Артем ждал этого вопроса и обрадовался ему. Знакомство двигалось удачно. Он достал из кармана одну бумажку – оказалось, полтинник.
Парни оживились; плотный передал деньги Артема высокому, в камуфляжной шапочке:
– Балтон, сгоняй.
Потом стали представляться. Плотный оказался Глебычем, щуплый Нямой, еще один, узкоглазый, Цоем.
– Вела… Редис… Вица… – продолжали сыпаться клички; Артему стало неловко отвечать на них просто именем. Вспомнилось, что брат и приятели в городе звали его обычно Тяма. И Артем перешел на кличку.
– Во, Ням, – хмыкнул Глебыч, – почти тезка твой.
Парни с готовностью заржали…
Принесенный спирт на вкус был такой же, какой пил Артем в первый день здесь, – отдавало чем-то химическим и жженой резиной. Он сделал глоток и передал стаканчик Няме. Тот проглотил остальное. Причмокнул, будто это была конфета.

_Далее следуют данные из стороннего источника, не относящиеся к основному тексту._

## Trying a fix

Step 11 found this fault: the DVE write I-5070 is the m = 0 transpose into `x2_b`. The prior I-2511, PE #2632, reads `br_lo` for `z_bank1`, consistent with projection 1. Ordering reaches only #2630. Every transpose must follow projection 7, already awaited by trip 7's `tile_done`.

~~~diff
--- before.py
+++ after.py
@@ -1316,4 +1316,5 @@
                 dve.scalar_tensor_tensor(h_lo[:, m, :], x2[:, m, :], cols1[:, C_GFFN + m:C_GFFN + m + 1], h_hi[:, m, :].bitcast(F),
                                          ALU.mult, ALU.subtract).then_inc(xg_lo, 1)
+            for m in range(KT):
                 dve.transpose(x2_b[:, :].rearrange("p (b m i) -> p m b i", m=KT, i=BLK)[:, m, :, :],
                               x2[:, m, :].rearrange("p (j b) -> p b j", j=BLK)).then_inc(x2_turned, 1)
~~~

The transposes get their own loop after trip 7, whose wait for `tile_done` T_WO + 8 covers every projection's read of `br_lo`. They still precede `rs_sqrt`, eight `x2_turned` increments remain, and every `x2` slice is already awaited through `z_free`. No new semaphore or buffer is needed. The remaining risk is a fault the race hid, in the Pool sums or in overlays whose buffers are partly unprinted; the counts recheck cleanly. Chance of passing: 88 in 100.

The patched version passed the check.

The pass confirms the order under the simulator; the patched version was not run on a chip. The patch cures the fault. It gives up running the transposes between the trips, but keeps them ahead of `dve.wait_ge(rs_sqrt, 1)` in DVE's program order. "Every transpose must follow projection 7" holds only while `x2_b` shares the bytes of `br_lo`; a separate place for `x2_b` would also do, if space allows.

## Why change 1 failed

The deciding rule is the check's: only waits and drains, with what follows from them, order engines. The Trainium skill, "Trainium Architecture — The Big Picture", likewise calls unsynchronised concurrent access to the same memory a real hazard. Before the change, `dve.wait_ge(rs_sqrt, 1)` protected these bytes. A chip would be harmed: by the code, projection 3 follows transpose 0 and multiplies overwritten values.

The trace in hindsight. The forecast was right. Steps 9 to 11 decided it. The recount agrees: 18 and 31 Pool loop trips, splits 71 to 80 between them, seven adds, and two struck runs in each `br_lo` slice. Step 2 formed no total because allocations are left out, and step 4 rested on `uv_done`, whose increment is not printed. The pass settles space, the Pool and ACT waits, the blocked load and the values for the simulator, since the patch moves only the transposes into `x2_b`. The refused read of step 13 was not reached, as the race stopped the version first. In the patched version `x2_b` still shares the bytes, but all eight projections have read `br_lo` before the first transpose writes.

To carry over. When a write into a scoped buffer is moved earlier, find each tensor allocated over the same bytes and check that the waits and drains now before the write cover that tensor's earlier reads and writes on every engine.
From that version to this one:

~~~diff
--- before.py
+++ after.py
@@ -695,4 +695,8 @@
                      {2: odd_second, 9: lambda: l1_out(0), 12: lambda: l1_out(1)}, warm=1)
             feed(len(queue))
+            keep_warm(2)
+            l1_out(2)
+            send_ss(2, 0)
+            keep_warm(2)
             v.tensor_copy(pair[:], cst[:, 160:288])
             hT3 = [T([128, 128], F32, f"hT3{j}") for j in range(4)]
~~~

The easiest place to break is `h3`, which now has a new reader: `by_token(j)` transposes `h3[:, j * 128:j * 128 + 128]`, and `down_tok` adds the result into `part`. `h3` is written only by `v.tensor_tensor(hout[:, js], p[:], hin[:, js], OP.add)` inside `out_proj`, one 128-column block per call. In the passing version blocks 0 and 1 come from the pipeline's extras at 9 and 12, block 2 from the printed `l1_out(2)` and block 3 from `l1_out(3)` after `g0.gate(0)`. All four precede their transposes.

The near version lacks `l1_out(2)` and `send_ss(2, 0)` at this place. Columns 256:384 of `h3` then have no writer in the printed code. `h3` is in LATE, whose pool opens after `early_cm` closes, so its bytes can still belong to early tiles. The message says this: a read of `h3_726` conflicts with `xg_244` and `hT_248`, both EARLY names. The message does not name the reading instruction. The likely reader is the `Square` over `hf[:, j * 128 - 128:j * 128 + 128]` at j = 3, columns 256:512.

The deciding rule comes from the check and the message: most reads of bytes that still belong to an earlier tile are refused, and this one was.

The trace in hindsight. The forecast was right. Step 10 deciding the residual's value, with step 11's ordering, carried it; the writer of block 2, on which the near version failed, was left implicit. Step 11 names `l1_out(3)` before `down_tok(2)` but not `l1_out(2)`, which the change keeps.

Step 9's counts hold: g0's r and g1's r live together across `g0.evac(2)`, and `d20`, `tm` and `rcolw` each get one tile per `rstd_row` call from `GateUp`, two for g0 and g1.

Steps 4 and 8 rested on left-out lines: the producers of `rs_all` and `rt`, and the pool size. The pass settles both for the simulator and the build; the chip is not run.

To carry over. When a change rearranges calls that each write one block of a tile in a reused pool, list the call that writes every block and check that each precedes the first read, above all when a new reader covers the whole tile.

Морозило. Парни в легких свитерах и ветровках не мерзли, казалось, готовы были стоять так, на крыльце, перешучиваясь и поталкиваясь, всю ночь. За дверью слышалась музыка, красивая и нежная, под которую так хорошо обнять девушку, затоптаться с ней на свободном пятачке, приблизить лицо к ее волосам… И Артем не выдержал:
– Ребята, может, внутрь войдем?
Глебыч поморщился:
– А че там делать? Бабье одно.
– Ну, потанцевать…
– А-а, – догадался Цой, – тебе телку надо. Погнали покажу, кого там… У нас уже разобраны, но выбрать есть.
– Вальку ему, – сказал Глебыч.
Парни опять заржали:
– Валька – само то! Мягкая…
И, ободрительно подталкиваемый в спину, Артем вошел в клуб.

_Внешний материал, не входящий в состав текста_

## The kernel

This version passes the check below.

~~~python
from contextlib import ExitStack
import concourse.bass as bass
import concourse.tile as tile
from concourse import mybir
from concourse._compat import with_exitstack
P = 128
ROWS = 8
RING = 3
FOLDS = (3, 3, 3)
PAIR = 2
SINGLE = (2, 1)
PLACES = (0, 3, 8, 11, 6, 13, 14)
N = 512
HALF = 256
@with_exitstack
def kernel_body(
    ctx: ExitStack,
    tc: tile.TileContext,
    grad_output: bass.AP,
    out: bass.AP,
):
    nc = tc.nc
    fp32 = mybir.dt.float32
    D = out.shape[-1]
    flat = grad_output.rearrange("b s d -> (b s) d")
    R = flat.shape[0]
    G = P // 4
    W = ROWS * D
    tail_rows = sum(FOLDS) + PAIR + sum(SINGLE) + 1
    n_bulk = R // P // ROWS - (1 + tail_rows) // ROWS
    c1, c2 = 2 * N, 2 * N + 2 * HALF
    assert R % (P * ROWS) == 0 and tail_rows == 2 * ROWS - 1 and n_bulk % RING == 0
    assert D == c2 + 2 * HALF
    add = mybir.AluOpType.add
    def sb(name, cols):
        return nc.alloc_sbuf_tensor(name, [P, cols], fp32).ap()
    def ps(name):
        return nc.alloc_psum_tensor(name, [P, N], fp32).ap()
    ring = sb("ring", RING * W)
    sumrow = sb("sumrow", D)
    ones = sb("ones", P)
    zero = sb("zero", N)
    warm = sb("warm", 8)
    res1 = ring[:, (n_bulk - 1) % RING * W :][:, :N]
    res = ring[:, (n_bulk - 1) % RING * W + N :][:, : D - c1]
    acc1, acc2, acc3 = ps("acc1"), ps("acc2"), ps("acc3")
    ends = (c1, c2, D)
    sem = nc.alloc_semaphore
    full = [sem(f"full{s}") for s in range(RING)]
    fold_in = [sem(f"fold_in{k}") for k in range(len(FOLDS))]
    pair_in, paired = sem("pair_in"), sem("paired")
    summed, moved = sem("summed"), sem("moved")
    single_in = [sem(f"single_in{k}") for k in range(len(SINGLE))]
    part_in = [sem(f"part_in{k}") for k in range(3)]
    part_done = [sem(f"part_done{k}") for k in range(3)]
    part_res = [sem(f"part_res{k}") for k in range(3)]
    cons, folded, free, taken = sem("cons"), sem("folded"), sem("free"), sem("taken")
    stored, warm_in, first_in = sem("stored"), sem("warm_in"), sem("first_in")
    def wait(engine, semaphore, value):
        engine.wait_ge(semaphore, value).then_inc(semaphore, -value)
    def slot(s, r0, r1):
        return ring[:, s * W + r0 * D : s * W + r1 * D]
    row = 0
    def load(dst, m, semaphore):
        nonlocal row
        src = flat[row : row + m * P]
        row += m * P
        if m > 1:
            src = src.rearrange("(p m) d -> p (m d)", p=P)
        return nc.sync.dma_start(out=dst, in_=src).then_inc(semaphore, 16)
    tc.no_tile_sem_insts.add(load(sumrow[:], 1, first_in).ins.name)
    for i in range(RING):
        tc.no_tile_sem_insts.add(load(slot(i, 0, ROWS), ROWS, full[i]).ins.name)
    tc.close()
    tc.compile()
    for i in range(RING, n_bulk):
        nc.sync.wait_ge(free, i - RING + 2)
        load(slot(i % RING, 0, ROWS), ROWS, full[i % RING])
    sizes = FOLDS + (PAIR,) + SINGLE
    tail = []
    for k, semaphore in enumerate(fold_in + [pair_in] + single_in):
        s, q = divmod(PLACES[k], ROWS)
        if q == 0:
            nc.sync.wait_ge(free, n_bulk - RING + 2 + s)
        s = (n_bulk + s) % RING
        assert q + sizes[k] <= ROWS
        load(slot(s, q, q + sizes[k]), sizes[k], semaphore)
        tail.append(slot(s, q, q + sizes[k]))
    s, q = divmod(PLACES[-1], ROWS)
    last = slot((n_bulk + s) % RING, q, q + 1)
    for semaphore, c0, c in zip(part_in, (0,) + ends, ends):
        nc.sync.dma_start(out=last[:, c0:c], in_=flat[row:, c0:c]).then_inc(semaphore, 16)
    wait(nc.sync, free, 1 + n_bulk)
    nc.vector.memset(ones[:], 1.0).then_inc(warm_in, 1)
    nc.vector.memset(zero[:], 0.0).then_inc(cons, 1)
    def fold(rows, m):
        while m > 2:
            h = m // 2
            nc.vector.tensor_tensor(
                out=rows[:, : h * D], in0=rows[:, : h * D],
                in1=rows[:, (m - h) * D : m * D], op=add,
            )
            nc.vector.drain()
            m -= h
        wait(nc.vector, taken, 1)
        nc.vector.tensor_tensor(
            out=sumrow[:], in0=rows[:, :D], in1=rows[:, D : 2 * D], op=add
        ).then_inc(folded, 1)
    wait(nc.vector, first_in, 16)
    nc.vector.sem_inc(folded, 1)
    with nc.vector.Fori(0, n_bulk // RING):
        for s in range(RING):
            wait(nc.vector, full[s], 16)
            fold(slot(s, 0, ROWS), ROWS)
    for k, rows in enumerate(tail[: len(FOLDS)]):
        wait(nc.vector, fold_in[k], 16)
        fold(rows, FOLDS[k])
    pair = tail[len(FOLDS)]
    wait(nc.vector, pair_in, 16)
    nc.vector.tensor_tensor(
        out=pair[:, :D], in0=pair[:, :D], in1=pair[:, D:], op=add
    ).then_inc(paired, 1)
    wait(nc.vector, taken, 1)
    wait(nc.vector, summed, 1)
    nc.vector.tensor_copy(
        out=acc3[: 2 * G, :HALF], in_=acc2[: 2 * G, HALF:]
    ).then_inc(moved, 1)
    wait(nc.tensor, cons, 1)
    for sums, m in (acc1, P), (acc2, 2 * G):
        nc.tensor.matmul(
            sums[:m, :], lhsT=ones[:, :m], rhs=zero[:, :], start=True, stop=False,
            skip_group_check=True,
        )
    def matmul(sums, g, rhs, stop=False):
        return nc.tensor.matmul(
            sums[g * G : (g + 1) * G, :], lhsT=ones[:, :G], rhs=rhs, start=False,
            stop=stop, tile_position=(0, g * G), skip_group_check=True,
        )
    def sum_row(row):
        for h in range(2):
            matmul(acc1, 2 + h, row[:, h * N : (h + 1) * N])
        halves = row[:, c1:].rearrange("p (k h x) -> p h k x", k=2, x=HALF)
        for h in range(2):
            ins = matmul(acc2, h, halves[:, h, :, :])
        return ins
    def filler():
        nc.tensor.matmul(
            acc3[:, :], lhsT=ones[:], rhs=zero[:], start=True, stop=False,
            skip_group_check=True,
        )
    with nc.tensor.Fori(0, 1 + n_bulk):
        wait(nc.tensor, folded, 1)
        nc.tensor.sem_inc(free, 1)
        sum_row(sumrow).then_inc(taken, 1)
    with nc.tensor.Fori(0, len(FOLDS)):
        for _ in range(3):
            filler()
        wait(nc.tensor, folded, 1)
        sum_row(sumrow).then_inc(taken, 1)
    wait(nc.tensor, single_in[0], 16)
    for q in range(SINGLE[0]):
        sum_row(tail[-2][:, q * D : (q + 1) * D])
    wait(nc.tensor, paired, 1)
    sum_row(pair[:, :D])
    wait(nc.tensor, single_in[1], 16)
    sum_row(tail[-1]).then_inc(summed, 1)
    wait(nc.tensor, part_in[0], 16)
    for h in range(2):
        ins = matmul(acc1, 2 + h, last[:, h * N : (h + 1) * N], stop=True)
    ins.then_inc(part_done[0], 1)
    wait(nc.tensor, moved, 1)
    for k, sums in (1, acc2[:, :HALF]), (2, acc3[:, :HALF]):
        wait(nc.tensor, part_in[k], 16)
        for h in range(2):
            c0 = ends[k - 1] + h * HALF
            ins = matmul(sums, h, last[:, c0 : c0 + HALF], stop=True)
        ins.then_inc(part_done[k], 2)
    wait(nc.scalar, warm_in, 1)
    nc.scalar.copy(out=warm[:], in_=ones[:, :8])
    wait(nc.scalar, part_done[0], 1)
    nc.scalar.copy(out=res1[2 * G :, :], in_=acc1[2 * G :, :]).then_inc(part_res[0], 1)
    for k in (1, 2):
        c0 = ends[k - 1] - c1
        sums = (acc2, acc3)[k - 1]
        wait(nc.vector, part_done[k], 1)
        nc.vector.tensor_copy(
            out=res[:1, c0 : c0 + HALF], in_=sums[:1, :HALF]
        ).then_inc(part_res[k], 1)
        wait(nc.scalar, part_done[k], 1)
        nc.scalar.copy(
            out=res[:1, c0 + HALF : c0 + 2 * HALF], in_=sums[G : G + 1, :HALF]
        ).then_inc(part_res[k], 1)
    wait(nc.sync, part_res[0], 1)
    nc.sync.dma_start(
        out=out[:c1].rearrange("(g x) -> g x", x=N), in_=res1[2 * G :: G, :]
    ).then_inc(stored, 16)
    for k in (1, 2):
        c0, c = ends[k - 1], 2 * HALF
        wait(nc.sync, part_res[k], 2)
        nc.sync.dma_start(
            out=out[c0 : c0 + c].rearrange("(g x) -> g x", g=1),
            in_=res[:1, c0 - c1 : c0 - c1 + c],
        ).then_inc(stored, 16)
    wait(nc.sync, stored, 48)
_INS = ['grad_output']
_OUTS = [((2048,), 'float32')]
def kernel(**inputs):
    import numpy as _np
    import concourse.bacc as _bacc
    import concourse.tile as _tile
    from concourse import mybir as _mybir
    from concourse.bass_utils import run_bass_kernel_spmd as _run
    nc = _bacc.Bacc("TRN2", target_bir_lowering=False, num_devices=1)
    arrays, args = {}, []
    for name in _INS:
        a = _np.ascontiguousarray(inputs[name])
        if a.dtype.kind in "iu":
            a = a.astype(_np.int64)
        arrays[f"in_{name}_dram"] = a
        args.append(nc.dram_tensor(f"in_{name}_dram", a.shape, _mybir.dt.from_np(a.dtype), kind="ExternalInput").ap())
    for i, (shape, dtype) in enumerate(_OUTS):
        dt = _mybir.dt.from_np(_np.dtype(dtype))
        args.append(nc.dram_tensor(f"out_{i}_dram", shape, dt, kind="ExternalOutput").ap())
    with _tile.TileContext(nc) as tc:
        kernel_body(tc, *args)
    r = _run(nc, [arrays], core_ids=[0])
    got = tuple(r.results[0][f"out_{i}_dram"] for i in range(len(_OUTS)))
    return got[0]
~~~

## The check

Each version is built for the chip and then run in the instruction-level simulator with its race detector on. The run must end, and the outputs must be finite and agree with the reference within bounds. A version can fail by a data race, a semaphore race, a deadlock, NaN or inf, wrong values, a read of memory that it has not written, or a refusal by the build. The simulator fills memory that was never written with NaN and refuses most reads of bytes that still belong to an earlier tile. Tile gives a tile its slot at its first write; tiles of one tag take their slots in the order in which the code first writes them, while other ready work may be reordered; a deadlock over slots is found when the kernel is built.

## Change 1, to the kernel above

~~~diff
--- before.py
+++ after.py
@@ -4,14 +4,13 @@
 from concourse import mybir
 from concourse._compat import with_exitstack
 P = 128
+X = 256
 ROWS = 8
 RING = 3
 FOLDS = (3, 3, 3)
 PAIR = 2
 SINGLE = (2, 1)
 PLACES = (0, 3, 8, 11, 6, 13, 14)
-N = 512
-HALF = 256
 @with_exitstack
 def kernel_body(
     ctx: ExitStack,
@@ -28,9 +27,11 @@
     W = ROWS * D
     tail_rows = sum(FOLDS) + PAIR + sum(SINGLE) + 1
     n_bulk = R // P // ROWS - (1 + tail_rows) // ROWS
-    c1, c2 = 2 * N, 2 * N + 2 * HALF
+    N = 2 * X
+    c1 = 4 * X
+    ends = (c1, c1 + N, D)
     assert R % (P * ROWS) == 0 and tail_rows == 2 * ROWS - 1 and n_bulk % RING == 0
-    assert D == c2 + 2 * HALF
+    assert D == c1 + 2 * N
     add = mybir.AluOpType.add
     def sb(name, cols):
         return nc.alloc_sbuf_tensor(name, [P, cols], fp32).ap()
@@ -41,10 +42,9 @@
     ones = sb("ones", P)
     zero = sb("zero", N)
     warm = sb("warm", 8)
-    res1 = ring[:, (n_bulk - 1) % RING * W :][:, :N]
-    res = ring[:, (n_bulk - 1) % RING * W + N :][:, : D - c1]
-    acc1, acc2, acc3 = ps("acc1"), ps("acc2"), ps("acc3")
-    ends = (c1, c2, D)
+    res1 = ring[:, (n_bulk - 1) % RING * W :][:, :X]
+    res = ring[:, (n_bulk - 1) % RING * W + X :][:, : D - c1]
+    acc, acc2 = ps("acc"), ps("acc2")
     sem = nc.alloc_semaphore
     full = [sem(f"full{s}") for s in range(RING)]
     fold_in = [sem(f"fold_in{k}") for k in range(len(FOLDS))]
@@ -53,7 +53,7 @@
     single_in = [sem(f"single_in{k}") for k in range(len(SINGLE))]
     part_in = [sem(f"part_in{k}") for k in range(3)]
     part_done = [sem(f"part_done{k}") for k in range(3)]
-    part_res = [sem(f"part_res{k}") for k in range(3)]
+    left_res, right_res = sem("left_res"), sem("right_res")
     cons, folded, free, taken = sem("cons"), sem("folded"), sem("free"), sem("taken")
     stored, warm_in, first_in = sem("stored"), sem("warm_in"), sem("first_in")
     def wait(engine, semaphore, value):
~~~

Сразу за дверью был довольно просторный зал. На стенах мигали вразнобой елочные гирлянды, слева стоял кассетный магнитофон, из которого лилось:
Небо урони-ит ночь на ладони-и,
Нас не догонят, нас не догоня-ат!..
В центре зала танцевали несколько девушек, извиваясь друг перед другом, еще с десяток сидело на скамьях.
– Вон та вон, – перекрывая музыку, стал объяснять Глебыч, – с желтыми волосами, в белой кофте. Видишь? Валька Тяпова. А других не надо пока. Мы уже тут забились…

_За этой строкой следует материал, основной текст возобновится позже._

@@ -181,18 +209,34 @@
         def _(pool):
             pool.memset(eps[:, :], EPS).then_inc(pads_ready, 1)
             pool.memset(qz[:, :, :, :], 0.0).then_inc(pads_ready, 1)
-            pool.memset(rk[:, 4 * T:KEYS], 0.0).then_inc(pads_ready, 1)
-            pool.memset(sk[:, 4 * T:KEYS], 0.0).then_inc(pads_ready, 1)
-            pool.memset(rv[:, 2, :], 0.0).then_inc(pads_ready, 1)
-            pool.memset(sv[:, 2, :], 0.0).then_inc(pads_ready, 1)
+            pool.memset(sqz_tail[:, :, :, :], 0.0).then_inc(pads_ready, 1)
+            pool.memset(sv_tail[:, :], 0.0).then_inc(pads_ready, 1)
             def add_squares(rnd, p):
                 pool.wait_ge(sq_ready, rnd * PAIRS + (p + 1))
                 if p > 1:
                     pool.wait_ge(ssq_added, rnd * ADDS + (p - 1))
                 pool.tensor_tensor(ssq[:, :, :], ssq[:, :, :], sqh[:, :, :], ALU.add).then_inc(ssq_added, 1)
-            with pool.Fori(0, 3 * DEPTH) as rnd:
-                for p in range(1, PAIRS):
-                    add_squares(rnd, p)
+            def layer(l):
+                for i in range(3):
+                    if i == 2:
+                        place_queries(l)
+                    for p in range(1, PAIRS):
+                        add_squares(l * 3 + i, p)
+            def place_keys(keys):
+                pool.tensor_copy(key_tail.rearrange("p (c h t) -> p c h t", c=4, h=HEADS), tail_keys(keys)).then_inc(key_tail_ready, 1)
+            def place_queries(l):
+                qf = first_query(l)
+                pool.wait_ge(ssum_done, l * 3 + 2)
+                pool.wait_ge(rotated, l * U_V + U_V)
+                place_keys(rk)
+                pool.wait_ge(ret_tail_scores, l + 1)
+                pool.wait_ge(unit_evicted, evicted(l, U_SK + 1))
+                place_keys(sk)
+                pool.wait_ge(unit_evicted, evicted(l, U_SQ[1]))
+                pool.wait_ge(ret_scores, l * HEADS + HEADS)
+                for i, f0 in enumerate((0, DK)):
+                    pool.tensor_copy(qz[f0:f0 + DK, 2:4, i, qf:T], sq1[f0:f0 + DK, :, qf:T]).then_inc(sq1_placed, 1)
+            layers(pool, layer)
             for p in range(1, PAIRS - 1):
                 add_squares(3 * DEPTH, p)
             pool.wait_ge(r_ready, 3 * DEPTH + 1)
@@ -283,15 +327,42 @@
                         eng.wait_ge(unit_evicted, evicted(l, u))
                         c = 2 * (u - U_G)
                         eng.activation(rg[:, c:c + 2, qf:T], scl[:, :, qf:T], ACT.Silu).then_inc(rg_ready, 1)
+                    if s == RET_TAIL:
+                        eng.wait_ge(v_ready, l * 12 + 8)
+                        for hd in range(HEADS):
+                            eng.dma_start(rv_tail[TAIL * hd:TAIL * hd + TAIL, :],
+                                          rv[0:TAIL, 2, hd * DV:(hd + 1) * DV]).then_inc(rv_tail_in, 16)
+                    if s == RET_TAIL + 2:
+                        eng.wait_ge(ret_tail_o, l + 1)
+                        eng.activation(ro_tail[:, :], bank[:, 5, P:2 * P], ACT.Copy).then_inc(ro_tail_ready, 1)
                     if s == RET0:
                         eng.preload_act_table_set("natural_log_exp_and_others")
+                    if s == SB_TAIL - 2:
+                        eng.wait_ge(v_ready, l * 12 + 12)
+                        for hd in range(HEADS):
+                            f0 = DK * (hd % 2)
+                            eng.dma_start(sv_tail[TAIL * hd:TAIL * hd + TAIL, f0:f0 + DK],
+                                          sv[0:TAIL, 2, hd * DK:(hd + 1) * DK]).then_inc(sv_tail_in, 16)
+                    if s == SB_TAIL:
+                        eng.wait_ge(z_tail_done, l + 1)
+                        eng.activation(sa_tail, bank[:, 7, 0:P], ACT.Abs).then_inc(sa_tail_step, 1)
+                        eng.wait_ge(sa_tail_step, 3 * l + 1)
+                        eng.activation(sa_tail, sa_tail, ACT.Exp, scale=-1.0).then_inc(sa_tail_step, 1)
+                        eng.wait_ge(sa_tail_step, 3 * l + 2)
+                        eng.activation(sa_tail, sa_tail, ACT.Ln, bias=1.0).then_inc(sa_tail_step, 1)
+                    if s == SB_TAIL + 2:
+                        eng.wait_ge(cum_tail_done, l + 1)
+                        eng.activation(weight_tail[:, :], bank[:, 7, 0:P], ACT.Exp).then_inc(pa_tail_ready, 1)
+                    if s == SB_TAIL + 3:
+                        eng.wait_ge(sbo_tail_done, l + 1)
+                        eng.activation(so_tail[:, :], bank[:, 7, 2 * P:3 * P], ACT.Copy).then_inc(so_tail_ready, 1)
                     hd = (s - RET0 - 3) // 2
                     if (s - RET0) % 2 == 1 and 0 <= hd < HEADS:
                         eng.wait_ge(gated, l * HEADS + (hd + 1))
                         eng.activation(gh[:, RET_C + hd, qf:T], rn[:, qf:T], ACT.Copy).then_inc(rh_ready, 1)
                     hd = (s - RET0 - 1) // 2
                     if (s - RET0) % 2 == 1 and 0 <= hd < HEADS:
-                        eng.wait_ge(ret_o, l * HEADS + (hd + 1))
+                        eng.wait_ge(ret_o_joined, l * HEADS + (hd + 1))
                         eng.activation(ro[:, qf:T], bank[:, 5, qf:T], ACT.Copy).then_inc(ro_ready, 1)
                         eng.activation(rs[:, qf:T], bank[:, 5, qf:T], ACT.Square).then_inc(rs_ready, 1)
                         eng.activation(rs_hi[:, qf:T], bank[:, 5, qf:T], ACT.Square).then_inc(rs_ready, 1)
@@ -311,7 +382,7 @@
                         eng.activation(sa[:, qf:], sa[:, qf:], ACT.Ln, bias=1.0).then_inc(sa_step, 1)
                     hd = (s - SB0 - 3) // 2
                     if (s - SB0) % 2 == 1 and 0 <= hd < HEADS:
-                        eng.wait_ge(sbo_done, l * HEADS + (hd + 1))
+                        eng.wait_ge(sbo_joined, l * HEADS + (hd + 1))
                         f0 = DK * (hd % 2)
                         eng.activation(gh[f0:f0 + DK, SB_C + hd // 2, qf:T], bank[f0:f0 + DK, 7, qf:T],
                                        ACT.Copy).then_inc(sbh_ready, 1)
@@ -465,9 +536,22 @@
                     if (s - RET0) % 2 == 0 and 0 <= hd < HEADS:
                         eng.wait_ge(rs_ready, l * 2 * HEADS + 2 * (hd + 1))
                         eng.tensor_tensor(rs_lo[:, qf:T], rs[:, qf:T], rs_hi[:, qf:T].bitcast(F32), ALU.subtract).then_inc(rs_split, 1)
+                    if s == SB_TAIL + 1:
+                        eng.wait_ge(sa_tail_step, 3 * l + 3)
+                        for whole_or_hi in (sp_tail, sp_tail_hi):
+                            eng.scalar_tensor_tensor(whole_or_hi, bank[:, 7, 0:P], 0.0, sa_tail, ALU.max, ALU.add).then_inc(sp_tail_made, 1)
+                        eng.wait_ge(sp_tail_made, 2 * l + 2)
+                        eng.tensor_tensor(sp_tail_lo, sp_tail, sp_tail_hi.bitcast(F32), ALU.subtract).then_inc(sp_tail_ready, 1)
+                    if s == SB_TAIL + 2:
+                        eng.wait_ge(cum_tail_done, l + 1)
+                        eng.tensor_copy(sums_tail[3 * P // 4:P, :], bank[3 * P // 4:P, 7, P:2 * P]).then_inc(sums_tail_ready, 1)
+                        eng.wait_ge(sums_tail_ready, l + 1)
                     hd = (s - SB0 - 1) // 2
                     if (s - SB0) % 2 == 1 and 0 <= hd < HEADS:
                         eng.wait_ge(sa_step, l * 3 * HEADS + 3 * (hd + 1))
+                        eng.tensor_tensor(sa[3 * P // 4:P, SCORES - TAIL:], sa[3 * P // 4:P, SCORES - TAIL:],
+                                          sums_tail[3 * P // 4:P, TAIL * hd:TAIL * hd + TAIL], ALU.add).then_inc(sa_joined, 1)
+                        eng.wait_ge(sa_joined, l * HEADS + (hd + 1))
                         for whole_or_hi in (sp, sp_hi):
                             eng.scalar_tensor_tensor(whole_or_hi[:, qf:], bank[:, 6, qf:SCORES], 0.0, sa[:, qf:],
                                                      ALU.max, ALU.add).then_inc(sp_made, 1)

Артем нашел взглядом ту, о которой говорил плотный. Невысокая, но с хорошей фигурой, волосы от огоньков гирлянд золотились, поблескивали. Танцуя, она смотрела с улыбкой в стену, словно там было что-то чудесное… Артему она понравилась.
– И, это, – снова затеребил Глебыч, – может, еще чирик дашь? Чтоб пузырек купить. Забухаем.
Артем достал деньги, отдал плотному десять рублей. Пошел к танцующим. Старался видеть только ту, на которую указал Глебыч. Придумывал, что бы сказать, вспоминал, как вливаются в общий танец. Танцевать-то он почти не умел.